> [WORK REQUEST]:
Tell how many lines in the following entries include the word "where", giving the figure alone.

[[ SUPPLIED MATERIAL open ]]

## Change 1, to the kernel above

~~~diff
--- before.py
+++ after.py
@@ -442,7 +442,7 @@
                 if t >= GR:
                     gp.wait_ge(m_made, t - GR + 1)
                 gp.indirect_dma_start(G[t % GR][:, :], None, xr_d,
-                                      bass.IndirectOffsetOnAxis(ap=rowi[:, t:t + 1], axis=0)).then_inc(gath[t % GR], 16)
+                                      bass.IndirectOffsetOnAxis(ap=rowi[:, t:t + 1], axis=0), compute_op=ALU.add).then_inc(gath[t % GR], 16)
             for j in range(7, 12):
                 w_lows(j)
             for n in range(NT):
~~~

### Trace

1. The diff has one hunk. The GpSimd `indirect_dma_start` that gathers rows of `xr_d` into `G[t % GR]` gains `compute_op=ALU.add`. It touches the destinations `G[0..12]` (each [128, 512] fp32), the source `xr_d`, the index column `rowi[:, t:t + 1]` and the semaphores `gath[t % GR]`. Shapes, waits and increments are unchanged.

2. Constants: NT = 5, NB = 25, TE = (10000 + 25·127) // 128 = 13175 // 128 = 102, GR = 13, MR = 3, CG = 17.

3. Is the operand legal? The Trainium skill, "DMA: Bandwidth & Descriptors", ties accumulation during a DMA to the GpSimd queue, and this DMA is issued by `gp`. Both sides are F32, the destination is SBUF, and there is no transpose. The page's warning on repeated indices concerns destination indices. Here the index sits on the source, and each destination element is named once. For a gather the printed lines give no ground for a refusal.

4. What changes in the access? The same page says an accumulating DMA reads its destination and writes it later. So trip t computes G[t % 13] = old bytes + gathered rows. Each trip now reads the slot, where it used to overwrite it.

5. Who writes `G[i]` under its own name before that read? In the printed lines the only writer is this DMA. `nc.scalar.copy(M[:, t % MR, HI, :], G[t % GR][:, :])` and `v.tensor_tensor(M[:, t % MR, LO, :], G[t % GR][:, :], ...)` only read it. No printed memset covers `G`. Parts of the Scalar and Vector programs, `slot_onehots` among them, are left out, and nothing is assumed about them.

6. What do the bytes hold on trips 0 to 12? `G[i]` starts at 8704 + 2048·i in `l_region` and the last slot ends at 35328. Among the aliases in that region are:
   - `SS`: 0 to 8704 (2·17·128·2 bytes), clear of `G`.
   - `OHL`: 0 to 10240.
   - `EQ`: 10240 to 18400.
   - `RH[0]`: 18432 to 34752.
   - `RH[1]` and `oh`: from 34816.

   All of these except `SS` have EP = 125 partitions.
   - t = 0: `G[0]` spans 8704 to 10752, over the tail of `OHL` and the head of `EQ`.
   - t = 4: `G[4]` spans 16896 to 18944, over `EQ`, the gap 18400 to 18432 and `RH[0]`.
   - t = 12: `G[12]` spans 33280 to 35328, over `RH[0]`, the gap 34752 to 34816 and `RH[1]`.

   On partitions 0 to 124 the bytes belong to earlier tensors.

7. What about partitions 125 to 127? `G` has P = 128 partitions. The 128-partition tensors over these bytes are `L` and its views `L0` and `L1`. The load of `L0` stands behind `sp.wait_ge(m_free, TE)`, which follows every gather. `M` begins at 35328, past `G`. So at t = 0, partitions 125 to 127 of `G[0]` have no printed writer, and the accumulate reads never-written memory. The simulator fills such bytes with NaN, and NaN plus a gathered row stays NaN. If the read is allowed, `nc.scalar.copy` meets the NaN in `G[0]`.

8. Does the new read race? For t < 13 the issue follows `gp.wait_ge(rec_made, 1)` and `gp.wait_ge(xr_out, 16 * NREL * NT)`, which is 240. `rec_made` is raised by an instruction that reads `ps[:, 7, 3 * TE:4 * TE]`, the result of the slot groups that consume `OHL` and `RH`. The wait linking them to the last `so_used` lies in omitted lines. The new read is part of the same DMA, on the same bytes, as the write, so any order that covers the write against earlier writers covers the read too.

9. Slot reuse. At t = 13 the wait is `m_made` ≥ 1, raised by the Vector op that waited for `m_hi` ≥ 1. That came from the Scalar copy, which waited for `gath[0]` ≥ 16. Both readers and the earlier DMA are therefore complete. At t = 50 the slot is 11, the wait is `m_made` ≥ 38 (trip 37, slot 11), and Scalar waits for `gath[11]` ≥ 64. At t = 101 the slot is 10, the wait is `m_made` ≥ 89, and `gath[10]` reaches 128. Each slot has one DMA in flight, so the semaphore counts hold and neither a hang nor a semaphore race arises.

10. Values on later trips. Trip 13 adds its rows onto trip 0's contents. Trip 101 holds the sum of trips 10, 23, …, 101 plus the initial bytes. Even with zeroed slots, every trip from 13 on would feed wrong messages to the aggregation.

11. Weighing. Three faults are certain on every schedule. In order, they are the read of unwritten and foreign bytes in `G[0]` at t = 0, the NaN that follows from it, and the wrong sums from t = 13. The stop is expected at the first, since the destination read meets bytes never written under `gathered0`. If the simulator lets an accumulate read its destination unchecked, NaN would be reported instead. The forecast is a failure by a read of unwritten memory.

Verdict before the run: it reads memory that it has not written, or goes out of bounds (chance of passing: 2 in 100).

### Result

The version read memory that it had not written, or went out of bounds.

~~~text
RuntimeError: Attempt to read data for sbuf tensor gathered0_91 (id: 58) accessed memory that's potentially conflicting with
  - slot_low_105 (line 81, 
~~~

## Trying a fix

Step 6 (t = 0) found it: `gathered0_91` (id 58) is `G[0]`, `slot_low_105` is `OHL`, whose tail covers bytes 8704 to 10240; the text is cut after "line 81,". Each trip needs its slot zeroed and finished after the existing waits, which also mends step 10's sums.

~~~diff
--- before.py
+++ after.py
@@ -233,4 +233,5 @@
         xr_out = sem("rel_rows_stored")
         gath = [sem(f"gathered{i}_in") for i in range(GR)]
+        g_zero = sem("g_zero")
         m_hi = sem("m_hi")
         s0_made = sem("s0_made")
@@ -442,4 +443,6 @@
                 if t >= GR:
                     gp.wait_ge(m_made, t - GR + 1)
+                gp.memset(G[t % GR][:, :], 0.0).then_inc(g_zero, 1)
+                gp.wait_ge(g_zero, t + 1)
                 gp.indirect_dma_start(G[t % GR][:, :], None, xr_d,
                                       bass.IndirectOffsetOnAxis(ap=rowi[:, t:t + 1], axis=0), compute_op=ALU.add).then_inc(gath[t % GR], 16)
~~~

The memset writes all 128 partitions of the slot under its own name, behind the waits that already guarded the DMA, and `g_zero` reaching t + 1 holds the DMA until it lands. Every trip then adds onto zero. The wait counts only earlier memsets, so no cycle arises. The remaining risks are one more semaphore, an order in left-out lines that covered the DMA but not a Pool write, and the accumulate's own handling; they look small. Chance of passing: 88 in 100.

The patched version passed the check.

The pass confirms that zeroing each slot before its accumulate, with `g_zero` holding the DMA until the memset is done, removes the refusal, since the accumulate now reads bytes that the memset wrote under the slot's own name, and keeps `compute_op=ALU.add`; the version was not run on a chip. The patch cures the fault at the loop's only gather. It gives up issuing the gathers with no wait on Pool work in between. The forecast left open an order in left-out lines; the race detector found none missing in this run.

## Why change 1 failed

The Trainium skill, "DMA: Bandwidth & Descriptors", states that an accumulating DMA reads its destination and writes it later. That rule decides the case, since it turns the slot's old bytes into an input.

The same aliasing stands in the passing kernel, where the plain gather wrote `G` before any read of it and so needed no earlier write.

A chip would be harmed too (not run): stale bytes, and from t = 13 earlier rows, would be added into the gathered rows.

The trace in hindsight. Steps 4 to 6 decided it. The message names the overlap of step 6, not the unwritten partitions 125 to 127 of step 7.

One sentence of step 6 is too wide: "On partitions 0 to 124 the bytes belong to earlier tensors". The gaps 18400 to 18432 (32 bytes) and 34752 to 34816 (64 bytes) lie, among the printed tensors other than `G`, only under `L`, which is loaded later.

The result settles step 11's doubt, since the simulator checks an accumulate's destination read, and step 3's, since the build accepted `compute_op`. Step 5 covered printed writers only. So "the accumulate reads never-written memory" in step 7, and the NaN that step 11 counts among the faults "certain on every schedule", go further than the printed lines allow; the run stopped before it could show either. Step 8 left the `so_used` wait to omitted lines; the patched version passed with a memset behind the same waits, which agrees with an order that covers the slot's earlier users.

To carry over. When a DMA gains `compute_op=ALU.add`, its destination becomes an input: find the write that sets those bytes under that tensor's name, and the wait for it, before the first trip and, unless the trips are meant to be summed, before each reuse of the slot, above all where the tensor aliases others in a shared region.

[[ SUPPLIED MATERIAL closed ]]

> [TASK OUTPUT]:
3